An Intimate Ecology of Our Wild Ocean

by Julia Whitty

Pub Date: July 9th, 2010
ISBN: 978-0-618-11981-3
Publisher: Houghton Mifflin

Mother Jones correspondent Whitty (The Fragile Edge: Diving and Other Adventures in the South Pacific, 2007, etc.) looks at the life of the oceans and the sea creatures she has observed over the past 30 years.

The author expresses significant concern about the fate of the many animals she has communed with, including a massive sea turtle—“straight out of prehistory…whose ancestors once shared the ocean with dinosaurs”—swimming in the Gulf of California with only a 50 percent chance of surviving in any given year because of the dangers of illegal capture, dangerous fishing gear and pollution. In the 1980s, Whitty spent two seasons on Isla Rasa, a small island off the coast of Baja California, where she assisted two scientists who were studying the behavior of falcons and the sea gulls and terns that they preyed upon. After visiting a neighboring island to observe least storm-petrels, “the smallest species among the smallest of all the seabirds,” she explains that they were probably named for Saint Peter, who, like the petrels, supposedly walked on water.

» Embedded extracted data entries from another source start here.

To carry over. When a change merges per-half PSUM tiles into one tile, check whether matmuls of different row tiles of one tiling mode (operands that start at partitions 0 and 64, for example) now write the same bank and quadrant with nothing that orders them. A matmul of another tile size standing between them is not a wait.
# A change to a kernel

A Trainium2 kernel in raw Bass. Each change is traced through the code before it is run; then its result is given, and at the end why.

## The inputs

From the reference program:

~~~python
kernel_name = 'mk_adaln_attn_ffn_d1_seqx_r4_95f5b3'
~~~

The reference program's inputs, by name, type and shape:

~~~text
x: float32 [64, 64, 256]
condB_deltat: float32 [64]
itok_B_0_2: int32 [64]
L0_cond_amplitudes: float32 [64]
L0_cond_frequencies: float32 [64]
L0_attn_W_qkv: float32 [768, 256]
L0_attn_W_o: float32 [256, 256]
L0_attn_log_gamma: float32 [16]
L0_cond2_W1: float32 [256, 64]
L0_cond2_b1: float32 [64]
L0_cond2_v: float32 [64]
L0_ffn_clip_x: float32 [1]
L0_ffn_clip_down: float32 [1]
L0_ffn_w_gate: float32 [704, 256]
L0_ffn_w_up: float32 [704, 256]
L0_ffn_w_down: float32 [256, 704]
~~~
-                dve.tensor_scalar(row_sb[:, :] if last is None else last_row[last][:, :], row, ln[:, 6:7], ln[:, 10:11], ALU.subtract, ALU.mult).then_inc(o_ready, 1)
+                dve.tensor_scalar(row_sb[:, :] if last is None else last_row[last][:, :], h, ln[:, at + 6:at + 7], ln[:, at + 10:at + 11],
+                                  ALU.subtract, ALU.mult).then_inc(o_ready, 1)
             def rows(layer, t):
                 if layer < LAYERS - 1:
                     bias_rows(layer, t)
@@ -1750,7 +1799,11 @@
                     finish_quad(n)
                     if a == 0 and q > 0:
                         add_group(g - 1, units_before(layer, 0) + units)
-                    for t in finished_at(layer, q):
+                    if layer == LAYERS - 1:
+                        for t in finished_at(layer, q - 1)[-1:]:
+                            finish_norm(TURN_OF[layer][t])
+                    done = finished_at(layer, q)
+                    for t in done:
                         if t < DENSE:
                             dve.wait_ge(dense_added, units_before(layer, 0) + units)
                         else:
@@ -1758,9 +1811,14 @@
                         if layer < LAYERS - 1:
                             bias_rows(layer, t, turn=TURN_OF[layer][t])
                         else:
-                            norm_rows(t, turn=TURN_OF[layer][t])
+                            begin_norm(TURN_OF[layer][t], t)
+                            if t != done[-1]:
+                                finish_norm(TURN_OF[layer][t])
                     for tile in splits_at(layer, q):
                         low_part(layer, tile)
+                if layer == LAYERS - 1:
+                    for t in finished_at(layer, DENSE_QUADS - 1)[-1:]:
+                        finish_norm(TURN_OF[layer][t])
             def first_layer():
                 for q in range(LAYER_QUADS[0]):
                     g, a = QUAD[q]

In 1984, she and a partner filmed seals and small minke whales as they fished and witnessed an iceberg “slicing like a blue fluke into the air and listing in the wind before disintegrating into a debris field of slush and brash ice skidding across hundreds of yards of ocean surface.” Today, laments the author, along with the pollution of the oceans, modern fishing boats use monofilament fishing lines (with more than two billion hooks) and drift nets to catch tuna and cod, a practice that also threatens the lives of other fish, sea turtles and sea birds. In 2006, Whitty began work with a scientific crew searching for clues to the origins of life in the depths of the ocean.

A lovely, soft-spoken book about the “joy, inspiration, wonder, laughter, ideas” that come from relating to Earth’s “nonhuman world.”